On September 5, 2025, the U.S. Court of Appeals for the Second Circuit affirmed a judgment of conviction against Amit Dagar, who was found guilty of securities fraud and securities fraud conspiracy in 2024. Dagar allegedly purchased securities based on material nonpublic information (“MNPI”) regarding positive clinical trials for Paxlovid, an antiviral treatment for COVID-19, before the results were made public. Dagar had appealed his conviction on the grounds that his Fifth Amendment rights had been violated when the government constructively amended the superseding indictment against him by introducing a new theory of the case in its summation. Dagar also argued that the Southern District of New York was not the proper venue for the case because there was some uncertainty regarding the location of the servers used to execute the trades at issue.
The Second Circuit upheld Dagar’s conviction and disagreed that the government had constructively amended the superseding indictment. The court found that the evidence introduced by federal prosecutors at trial provided context regarding Dagar’s state of mind at the time he received the MNPI regarding Paxlovid and was closely related to the specific charges in the indictment. In fact, the court added that it had “never found constructive amendment in a securities fraud case when the government simply demonstrated the different ways in which a defendant might have interpreted the MNPI he possessed.” The court held that, in light of the “significant flexibility” afforded to the government in presenting its case, the evidence presented by federal prosecutors was “plainly within the charged core of criminality.”
With regards to the venue challenge, the court acknowledged that the Securities Act of 1934, which formed the basis of Dagar’s charges, provides that venue is appropriate in “the district wherein any act or transaction constituting the [criminal] violation occurred.” The court held that venue in the Southern District of New York was appropriate for several reasons, including evidence demonstrating that Dagar had traded on Nasdaq exchanges that are located within the Southern District of New York and had purchased options from a broker whose registered address was in the Southern District of New York.
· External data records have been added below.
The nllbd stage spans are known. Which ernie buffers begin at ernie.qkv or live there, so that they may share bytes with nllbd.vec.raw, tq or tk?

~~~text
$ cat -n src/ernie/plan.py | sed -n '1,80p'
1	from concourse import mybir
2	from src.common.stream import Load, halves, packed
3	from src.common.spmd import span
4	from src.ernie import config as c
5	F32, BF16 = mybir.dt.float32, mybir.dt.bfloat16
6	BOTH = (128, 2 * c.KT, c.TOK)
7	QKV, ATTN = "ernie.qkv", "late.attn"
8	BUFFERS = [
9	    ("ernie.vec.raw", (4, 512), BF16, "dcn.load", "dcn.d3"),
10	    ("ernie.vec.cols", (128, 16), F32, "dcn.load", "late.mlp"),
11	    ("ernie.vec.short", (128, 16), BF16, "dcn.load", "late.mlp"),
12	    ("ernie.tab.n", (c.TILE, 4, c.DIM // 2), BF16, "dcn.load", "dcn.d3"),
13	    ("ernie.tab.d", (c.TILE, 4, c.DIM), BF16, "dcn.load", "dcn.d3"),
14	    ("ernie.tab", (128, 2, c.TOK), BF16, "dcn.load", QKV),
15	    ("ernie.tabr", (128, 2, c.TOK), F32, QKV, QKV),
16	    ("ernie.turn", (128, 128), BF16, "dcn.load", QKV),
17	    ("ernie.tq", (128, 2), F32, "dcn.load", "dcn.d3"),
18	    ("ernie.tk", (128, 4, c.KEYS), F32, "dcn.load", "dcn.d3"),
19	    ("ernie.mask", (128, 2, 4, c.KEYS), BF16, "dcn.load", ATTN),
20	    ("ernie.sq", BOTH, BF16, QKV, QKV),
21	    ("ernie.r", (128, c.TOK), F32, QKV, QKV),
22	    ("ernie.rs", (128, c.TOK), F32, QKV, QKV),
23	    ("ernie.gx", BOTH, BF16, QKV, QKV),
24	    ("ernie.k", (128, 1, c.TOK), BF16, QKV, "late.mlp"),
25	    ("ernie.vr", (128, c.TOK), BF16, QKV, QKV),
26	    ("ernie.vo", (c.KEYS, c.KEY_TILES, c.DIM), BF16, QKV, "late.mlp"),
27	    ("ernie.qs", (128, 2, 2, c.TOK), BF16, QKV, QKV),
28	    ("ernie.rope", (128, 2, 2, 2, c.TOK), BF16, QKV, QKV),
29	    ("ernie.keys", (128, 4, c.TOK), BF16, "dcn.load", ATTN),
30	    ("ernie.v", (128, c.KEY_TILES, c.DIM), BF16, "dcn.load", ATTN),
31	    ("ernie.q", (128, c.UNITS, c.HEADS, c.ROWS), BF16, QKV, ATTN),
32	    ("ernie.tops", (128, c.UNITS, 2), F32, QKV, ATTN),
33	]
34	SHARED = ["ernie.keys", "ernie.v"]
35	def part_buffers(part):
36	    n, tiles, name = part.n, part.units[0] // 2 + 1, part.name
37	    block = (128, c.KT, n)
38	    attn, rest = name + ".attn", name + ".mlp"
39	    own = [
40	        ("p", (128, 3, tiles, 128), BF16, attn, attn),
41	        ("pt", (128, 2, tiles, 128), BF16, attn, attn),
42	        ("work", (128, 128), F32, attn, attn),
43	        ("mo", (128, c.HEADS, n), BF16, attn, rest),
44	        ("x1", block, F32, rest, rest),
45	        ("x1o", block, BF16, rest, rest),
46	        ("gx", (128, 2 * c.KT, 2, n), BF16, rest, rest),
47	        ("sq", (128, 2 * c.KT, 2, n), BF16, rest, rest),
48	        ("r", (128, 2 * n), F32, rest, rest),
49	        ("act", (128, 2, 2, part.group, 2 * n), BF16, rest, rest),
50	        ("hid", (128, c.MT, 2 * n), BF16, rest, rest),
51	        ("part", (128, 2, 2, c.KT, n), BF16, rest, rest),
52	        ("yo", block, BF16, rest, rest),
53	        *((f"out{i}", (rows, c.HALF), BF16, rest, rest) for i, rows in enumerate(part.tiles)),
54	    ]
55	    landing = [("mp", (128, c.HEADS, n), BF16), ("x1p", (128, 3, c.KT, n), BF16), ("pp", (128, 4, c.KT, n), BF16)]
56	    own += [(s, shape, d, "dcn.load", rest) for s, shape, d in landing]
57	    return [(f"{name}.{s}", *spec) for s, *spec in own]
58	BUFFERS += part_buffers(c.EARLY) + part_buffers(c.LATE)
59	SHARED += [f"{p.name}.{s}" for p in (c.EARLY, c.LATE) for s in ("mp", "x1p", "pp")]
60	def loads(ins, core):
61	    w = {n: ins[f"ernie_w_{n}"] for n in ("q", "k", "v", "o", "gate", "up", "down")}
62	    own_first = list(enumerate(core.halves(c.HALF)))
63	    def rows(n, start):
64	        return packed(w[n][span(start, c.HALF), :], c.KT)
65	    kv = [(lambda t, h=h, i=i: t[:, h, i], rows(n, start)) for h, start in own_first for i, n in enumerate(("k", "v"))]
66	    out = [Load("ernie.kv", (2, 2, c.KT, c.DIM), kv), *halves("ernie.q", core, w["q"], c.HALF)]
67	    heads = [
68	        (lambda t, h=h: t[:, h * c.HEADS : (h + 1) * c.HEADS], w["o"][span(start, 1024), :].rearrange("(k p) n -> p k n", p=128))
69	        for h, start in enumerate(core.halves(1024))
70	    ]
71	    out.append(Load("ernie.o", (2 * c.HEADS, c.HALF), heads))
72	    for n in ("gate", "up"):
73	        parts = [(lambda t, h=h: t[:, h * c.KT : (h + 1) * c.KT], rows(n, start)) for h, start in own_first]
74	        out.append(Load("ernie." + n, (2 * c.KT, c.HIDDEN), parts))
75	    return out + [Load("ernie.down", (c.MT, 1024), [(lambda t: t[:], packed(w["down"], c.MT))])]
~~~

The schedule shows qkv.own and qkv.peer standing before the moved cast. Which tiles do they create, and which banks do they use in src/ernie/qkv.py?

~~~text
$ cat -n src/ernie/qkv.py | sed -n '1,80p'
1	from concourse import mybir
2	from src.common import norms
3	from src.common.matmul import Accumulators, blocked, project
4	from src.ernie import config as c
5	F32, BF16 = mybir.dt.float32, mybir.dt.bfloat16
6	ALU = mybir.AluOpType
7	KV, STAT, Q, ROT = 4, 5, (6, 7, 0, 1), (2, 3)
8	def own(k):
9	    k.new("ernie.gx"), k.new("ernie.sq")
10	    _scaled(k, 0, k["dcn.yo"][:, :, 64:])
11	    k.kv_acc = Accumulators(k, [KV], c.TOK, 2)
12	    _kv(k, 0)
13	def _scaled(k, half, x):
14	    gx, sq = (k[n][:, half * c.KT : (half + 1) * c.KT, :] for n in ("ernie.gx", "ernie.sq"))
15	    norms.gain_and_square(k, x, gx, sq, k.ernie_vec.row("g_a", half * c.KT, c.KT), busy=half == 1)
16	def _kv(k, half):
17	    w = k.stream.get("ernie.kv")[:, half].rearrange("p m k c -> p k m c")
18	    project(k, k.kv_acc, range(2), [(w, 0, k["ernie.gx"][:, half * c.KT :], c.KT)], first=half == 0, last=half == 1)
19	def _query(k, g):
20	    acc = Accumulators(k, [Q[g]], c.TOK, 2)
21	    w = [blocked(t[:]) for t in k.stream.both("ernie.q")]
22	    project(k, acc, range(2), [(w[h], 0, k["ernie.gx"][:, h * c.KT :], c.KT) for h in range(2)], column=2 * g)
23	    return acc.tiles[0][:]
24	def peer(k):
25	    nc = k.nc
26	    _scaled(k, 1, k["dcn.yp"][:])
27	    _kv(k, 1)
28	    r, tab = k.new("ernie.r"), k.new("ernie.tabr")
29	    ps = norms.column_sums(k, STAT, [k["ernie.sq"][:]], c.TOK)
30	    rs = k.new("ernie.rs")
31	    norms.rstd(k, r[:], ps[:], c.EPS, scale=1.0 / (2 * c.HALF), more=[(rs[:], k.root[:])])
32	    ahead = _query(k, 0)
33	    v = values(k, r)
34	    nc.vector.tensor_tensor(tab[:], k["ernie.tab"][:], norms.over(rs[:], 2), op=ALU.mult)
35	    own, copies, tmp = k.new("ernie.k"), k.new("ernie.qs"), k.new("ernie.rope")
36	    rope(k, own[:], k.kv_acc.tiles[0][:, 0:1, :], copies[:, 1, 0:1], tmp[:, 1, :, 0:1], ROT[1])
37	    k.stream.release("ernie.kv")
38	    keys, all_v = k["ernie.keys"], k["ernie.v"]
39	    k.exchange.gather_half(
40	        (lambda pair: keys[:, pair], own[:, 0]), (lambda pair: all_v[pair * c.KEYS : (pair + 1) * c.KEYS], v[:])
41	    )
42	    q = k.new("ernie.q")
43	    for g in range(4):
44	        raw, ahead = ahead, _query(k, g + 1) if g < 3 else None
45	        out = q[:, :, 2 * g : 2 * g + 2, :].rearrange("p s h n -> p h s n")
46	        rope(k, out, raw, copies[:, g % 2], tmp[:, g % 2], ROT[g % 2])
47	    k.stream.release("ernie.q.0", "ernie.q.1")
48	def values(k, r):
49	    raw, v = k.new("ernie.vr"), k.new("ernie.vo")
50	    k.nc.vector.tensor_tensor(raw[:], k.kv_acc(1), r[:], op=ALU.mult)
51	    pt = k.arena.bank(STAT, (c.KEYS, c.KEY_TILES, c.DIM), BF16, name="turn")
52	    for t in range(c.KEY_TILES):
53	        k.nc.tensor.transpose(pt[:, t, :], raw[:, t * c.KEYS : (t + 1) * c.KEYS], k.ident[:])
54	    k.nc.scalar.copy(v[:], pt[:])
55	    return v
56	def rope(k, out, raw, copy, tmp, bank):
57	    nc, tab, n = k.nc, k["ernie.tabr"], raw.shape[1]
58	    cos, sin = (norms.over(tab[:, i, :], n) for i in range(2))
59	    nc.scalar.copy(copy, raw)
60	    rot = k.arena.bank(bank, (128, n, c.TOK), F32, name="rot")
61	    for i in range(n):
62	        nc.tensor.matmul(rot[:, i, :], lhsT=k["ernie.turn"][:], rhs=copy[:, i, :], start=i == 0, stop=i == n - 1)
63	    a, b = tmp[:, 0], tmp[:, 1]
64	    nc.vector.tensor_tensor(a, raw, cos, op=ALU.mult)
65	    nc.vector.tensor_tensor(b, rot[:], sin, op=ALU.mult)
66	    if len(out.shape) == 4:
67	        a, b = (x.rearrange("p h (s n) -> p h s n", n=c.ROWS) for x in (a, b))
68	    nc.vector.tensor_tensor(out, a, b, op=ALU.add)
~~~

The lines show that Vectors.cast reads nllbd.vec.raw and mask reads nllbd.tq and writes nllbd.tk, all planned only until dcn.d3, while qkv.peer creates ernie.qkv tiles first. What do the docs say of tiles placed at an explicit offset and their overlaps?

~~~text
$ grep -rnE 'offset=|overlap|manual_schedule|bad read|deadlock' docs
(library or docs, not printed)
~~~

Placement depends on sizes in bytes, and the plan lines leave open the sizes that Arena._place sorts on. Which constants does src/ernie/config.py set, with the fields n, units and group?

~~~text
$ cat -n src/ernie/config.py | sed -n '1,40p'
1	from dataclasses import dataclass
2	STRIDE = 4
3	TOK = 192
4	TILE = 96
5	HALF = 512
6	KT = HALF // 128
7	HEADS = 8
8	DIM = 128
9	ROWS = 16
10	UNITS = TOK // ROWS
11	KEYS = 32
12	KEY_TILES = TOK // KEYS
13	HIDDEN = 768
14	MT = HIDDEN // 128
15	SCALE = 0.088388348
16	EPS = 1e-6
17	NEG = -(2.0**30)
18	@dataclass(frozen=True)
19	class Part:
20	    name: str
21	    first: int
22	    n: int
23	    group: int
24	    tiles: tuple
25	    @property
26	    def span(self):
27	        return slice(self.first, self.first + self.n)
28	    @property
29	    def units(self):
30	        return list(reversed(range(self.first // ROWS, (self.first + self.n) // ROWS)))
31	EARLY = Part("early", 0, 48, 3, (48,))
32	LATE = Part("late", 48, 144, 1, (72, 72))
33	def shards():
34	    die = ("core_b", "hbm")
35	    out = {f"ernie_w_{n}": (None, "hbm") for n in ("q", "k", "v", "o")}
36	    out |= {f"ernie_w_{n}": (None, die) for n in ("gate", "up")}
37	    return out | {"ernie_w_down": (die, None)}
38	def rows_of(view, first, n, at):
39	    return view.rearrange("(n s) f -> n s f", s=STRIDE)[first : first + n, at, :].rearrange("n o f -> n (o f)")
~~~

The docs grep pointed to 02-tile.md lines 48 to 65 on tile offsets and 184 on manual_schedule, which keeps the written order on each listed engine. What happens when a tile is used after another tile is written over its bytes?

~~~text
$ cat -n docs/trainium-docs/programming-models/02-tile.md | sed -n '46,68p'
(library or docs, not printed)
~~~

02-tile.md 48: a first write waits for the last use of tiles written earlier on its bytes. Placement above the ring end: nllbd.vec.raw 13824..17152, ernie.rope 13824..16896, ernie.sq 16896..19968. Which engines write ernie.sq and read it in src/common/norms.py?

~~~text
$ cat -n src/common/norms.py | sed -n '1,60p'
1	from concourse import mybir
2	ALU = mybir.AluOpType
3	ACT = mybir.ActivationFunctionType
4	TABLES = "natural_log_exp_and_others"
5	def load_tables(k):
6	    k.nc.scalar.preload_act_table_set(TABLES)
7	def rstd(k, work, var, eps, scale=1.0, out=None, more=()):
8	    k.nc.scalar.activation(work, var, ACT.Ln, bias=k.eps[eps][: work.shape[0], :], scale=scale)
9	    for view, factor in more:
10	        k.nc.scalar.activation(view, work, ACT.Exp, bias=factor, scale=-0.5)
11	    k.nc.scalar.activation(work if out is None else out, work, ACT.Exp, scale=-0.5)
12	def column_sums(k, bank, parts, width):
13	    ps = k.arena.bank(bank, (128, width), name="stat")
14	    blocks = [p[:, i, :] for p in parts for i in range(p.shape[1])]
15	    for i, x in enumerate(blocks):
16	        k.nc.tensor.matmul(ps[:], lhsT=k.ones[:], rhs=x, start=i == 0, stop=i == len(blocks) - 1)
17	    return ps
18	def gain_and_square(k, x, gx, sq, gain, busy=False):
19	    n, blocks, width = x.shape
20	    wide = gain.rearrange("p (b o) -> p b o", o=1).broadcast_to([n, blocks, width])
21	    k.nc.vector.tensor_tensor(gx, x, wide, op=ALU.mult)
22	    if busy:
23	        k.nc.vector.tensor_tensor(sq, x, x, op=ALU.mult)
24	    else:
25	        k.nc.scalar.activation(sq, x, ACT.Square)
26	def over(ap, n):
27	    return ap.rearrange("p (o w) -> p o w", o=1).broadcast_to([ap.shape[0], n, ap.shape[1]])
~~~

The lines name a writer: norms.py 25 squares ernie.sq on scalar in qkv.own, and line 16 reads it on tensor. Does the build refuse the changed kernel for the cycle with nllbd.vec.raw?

The Court concluded that the Dagar’s claims regarding the unknown location of the servers used to execute the trades were “not dispositive, or even particularly relevant.”
In January 2024, a federal jury found Dagar guilty of securities fraud and conspiracy to commit securities fraud at the conclusion of a one-week trial. Dagar was sentenced to nine months imprisonment and ordered to pay approximately $272,000, which represented the amount of proceeds traceable to the insider trading scheme. Dagar’s co-defendant Atul Bhiwapurkar, his close friend and business partner who allegedly purchased securities based on a tip from Dagar, pleaded guilty to one count of a six-count indictment in October 2023. He was sentenced to three years of probation and ordered to forfeit approximately $60,300. In January 2025, the Securities and Exchange Commission also obtained final judgments against Dagar and Bhiwapurkar to resolve parallel civil charges that were filed in 2023.